New York Times, November 26, 2050: As riots spread across Europe to Holland and Britain and included Germany’s large Turkish-speaking population, NATO’s General Secretary Hakim Langsam admitted that European members lacked the ability to defend themselves against possible future missile attacks. He called on the U.S. to honor its Article Five commitments to NATO and to deploy eight destroyers equipped with ballistic missile defenses to the eastern Mediterranean at once.

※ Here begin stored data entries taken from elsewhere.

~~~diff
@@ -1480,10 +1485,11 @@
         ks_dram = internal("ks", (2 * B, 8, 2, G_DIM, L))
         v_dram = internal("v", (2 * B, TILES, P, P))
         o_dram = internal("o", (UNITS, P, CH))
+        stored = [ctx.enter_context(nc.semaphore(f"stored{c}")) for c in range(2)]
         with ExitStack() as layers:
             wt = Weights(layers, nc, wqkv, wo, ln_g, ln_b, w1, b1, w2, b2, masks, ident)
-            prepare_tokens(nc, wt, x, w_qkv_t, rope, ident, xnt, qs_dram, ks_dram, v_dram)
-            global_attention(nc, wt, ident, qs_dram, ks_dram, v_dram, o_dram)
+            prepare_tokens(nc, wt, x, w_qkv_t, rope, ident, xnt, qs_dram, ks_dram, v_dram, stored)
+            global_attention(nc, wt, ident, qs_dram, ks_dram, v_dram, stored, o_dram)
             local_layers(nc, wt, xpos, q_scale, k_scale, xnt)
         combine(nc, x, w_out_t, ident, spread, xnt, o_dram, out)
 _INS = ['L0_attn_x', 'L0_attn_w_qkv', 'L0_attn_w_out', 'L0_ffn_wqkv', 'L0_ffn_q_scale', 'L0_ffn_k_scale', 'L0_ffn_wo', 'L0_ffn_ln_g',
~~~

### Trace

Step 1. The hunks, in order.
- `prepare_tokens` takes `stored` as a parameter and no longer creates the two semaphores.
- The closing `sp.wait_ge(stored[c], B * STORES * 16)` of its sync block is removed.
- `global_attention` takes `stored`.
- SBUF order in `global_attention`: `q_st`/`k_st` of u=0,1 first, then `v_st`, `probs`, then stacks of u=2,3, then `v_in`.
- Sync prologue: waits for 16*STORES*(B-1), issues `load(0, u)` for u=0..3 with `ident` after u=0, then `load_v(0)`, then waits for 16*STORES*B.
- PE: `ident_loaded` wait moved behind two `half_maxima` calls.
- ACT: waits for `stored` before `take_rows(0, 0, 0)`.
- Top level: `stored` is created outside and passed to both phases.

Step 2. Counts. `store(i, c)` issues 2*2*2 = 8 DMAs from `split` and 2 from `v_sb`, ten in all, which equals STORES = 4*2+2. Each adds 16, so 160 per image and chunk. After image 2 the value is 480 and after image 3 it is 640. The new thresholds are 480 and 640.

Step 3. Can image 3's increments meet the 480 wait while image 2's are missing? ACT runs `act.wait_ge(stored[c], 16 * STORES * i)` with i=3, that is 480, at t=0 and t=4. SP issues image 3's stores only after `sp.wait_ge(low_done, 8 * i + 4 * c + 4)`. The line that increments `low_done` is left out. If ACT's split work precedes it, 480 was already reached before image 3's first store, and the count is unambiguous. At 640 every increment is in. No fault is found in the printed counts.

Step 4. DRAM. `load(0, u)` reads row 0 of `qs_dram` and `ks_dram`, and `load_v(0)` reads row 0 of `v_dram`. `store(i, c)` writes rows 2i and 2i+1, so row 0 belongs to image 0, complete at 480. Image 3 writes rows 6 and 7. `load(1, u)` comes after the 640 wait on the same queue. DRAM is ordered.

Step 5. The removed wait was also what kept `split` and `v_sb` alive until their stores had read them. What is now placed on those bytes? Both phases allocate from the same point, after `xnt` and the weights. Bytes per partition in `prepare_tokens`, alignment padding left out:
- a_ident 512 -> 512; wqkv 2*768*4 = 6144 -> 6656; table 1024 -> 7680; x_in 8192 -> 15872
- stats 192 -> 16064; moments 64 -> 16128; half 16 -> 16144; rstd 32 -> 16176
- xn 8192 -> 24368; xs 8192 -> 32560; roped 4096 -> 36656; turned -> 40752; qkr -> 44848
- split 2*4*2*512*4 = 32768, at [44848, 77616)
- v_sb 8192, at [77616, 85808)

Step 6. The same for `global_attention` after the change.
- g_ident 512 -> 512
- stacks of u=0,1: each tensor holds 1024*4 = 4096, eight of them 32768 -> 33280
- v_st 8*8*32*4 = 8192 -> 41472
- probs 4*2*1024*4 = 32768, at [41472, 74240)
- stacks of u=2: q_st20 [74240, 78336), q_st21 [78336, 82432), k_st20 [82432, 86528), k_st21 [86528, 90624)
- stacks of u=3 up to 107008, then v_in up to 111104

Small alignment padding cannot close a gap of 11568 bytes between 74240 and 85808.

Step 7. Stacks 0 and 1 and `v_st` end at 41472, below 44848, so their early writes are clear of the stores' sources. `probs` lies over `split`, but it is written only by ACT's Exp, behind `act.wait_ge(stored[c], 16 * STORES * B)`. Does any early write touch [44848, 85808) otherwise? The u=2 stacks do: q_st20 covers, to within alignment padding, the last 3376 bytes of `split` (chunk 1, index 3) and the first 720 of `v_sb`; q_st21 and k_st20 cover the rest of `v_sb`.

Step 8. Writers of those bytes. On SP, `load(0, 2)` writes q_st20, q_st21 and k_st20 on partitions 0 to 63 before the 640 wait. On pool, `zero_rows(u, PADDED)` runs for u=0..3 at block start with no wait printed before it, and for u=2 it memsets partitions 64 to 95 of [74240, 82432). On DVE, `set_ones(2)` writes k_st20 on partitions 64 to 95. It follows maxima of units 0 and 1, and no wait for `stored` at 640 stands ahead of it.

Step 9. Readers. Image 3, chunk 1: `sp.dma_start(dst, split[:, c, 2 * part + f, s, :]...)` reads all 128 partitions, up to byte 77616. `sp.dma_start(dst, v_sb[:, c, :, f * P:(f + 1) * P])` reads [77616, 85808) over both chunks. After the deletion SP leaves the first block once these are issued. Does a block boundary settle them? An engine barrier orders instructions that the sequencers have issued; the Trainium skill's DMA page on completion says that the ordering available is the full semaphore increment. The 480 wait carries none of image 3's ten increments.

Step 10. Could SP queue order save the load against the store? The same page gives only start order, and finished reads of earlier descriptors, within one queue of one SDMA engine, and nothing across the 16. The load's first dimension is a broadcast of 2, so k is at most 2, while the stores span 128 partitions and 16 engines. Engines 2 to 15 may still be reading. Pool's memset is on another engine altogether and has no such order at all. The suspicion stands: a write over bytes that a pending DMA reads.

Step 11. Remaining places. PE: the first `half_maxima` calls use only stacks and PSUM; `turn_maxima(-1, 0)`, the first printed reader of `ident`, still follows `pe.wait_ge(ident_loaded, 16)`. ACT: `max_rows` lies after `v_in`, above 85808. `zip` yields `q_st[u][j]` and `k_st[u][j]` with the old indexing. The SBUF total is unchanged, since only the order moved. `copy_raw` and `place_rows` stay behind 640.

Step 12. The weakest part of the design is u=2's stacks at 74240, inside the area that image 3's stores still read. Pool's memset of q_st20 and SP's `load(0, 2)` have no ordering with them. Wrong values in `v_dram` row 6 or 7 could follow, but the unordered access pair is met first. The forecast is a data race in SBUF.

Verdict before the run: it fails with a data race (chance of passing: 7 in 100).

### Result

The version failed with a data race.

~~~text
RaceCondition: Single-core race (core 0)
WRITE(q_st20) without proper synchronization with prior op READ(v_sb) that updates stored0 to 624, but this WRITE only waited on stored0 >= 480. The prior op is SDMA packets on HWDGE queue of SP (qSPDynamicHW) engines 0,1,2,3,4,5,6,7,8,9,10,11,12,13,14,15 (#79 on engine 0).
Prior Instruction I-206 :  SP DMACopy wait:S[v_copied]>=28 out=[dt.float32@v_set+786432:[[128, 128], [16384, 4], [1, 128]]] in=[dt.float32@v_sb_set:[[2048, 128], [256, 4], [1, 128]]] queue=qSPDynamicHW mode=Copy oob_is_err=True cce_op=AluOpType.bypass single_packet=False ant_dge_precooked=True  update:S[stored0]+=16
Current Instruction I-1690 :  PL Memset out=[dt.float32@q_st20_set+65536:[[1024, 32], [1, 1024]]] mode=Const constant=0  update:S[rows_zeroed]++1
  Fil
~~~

At the White House, President Aaron Schock told a press conference that “the U.S. will stand firm with its NATO allies.” But the Schock administration so far has offered no official response to the general secretary’s request for U.S. ships equipped with ballistic missile defenses. American forces in Europe have gone on high alert while an additional two ships have been deployed to join the carrier strike group currently deployed to the Persian Gulf. The Pentagon announced that one of these ships, the U.S.S. Gabriel Giffords, has been fitted out with modules that allow it to sweep for mines, while the other ship, the U.S.S. Saul Alinsky, is equipped with the Navy’s ballistic missile defense system. Both ships are over a decade beyond their planned service lives. The 12-day transit of these small combatants from the U.S. East Coast will bring to a total of eight the number of U.S. vessels in the 93,000 square mile Gulf. The Islamic Republic News Agency (IRNA), the official Iranian news service, issued a statement calling U.S. naval deployments “belligerent.” It quoted an unnamed senior ayatollah who threatened to close the Strait of Hormuz and destroy “the U.S. aggressor” if the two additional U.S. ships so much as “approached” the Strait.